The interpretation of a contract presents a mixed question of fact and law subject to de novo review. See Matter of Beverly Hills Bancorp, 752 F.2d 1334, 1338 (9th Cir.1984) (settlement agreement reviewed de novo); In re U.S. Financial Securities Litigation, 729 F.2d 628, 631-32 (9th Cir. 1984) (same); Healy Tibbits Construction Company v. Insurance Company of North America, 679 F.2d 803, 804 (9th Cir.1982) (insurance policy exclusionary clause reviewed de novo). If a district court relies upon extrinsic evidence to interpret an ambiguous contract, however, to the extent that interpretation is a factual determination, this court will reverse only if the district court’s construction is clearly erroneous or if the court applied an incorrect legal standard. US. Financial Securities, 729 F.2d at 632; Culinary & Service Employees Union v. Hawaii Employee Benefit Administration, 688 F.2d 1228, 1230 (9th Cir.1982); cf. Martin v. United States, 649 F.2d 701, 703 (9th Cir.1981) (interpretation of meaning of words in contract in light of surrounding circumstances presents question of law freely reviewable on appeal). Because the issue in this case concerns the proper construction of language on the face of the insurance contract without reference to disputed extrinsic evidence, the district court’s interpretation is freely reviewable. See Dillingham Shipyard v. Associated Insulation Co., 649 F.2d 1322, 1326 (9th Cir.1981).

Ill

Under well settled principles of California law, any ambiguities or uncertainties in insurance contracts are construed against the insurance company. Reserve Insurance Co. v. Pisciotta, 30 Cal.3d 800, 808, 640 P.2d 764, 768, 180 Cal.Rptr. 628, 632, (1982); Insurance Co. of North America v. Sam Harris Construction Co., 22 Cal.3d 409, 412, 583 P.2d 1335, 1337, 149 Cal.Rptr. 292, 294, (1978); Endo Laboratories Inc. v. Hartford Insurance Group, 747 F.2d 1264, 1268 (9th Cir.1984). If two or more interpretations are reasonable, we must adopt the interpretation that favors coverage. Pisciotta, 30 Cal.3d at 811, 640 P.2d at 770, 180 Cal.Rptr. at 634; State Farm Mutual Auto Insurance Co. v. Jacober, 10 Cal.3d 193, 202-03, 514 P.2d 953, 958-59, 110 Cal. *765 Rptr. 1, 6-7 (1973); see also Producers Dairy Delivery Co. v. Sentry Insurance Co., 160 Cal.App.3d 141, 155, 206 Cal.Rptr. 485, 492 (1984) (ambiguous phrase “must be interpreted as broadly as possible” to effect coverage). Moreover, the insurance contract must be considered in light of the reasonable expectations of the insured at the time he purchased coverage. Pisciotta, 30 Cal.3d at 809, 640 P.2d at 768, 180 Cal.Rptr. at 633; McLaughlin v. Connecticut General Life Insurance Co., 565 F.Supp. 434, 441 (N.D.Cal.1983). With these principles in mind, we turn to the insurance policy at issue.

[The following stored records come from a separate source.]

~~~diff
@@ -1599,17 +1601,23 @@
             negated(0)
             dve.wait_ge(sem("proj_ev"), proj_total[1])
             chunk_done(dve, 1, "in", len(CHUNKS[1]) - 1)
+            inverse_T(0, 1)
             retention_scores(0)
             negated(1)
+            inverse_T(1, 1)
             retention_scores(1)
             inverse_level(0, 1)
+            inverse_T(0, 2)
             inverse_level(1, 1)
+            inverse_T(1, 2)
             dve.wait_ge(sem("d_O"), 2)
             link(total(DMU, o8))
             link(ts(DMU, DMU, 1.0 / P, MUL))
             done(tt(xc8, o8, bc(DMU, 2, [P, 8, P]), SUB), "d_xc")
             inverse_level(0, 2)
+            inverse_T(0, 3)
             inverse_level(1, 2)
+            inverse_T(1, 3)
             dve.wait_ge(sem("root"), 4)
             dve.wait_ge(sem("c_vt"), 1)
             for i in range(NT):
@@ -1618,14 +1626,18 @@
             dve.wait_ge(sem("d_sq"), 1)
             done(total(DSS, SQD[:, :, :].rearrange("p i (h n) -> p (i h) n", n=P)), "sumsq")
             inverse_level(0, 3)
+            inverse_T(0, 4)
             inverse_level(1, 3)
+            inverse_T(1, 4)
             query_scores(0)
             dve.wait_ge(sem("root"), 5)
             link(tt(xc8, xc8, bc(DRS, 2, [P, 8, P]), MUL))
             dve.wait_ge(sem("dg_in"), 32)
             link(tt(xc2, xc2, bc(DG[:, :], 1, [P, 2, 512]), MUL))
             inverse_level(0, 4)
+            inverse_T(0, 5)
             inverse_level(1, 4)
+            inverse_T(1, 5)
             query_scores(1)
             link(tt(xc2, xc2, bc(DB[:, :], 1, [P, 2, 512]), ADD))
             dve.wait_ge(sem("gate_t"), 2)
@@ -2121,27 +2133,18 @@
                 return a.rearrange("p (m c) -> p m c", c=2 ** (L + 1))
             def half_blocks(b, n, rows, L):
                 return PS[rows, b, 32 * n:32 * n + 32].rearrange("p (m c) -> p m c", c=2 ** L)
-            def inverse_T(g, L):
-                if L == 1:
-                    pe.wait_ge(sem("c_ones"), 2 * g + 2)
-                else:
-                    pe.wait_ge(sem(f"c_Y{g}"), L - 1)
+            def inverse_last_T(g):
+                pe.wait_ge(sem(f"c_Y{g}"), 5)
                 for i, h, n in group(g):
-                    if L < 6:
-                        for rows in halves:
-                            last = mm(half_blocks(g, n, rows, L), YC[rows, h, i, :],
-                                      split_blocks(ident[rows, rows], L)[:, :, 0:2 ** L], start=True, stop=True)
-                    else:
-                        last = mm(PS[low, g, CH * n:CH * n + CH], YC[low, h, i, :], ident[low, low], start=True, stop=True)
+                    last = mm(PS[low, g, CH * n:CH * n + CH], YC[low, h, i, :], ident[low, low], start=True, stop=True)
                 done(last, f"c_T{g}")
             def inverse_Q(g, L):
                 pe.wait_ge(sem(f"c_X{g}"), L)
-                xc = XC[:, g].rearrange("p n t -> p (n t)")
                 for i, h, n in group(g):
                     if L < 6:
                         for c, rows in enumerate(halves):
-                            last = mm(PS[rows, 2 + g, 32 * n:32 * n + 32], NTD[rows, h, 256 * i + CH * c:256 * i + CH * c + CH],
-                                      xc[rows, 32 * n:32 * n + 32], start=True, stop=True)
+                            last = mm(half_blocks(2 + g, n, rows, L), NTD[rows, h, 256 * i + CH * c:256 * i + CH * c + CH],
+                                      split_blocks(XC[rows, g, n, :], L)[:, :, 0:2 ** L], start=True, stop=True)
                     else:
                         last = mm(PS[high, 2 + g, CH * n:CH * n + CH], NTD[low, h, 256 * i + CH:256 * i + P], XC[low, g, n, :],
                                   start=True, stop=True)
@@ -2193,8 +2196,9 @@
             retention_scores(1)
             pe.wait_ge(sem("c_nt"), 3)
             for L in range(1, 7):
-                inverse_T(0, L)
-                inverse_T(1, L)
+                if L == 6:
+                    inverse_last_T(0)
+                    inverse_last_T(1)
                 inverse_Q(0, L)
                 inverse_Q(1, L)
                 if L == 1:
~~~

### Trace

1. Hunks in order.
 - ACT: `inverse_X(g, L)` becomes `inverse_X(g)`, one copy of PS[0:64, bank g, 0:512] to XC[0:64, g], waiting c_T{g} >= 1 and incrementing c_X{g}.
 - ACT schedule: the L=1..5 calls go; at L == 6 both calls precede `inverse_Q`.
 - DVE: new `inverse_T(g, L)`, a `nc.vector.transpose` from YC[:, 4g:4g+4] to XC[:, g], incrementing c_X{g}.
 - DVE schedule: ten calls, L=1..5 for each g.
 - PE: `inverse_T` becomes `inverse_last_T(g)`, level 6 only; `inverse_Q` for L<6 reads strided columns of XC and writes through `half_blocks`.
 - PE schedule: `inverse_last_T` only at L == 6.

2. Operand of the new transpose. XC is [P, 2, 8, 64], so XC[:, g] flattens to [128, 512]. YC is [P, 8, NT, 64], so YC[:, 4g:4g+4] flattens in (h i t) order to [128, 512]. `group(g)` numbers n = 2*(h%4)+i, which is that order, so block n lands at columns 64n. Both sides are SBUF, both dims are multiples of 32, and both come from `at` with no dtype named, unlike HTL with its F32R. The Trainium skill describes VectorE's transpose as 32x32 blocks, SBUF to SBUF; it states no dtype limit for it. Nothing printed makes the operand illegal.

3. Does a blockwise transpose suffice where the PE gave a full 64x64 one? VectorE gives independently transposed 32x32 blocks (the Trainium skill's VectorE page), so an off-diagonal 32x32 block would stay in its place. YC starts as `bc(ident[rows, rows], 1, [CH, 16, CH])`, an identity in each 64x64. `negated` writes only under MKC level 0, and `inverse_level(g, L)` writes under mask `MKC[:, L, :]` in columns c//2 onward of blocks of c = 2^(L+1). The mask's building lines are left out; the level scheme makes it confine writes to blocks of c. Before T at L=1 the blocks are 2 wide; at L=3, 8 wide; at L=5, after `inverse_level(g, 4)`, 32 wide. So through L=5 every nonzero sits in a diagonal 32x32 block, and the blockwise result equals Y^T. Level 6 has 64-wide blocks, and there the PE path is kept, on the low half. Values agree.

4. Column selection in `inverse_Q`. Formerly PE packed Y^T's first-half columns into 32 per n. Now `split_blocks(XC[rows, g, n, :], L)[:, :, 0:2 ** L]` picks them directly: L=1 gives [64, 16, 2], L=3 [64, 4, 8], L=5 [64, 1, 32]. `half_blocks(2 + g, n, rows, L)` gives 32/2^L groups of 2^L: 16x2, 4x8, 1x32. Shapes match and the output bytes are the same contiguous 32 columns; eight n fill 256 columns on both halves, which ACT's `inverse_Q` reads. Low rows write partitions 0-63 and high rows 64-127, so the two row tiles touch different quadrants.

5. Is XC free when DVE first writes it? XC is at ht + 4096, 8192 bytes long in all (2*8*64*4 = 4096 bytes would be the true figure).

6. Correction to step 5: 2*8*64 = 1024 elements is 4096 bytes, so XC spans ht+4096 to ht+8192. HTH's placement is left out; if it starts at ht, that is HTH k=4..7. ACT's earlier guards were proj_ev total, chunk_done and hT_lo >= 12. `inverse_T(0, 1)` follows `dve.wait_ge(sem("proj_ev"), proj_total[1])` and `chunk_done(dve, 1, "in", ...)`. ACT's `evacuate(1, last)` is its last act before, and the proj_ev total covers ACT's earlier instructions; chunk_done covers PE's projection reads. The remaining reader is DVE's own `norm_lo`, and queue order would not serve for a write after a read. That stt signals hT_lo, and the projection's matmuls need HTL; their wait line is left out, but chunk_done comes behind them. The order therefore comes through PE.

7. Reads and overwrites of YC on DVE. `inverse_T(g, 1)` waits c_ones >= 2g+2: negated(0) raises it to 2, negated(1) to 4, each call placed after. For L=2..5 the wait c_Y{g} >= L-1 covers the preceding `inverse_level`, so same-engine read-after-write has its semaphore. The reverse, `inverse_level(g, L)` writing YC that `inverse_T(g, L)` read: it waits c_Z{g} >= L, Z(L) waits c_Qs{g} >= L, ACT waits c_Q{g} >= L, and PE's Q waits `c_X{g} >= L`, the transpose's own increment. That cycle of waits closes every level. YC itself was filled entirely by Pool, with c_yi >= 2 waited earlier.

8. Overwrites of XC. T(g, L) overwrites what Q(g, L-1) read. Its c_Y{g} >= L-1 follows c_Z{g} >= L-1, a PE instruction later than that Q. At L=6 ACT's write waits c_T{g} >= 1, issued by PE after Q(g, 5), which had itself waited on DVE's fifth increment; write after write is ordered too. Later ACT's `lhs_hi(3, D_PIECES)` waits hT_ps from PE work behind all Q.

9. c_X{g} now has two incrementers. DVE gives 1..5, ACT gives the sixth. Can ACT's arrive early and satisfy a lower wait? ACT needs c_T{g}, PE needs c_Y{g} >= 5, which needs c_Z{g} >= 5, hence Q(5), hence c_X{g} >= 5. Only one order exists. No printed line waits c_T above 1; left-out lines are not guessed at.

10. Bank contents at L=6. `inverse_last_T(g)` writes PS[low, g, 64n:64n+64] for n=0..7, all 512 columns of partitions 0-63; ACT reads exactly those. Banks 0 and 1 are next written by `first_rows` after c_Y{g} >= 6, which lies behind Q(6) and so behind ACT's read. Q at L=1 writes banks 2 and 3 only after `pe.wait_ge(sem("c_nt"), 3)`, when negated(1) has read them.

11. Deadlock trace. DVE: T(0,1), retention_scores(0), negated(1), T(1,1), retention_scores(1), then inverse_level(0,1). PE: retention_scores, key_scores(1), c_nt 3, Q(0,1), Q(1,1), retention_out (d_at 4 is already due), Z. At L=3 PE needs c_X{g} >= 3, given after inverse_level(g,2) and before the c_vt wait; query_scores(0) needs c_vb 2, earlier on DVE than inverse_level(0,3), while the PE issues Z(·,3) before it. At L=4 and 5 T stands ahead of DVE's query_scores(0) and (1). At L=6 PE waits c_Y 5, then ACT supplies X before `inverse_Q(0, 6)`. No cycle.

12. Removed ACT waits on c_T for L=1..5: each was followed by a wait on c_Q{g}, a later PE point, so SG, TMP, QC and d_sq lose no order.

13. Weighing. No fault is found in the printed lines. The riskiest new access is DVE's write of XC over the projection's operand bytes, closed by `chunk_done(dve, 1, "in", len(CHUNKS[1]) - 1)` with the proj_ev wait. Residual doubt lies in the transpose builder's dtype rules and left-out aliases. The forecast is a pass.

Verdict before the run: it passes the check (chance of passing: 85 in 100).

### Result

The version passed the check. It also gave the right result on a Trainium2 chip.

The Hansons’ policy defines “illness” as a “bodily or mental disorder of any kind.” “Hospital” is defined as “an institution which is operated pursuant to law and is primarily engaged in providing on an in-patient basis for the medical care and treatment of sick and injured persons through medical, diagnostic and major surgical facilities, all of which facilities must be provided on its premises under the supervision of a staff of Physicians with twenty-four hour a day nursing service.” The term “nursing service” is not further defined.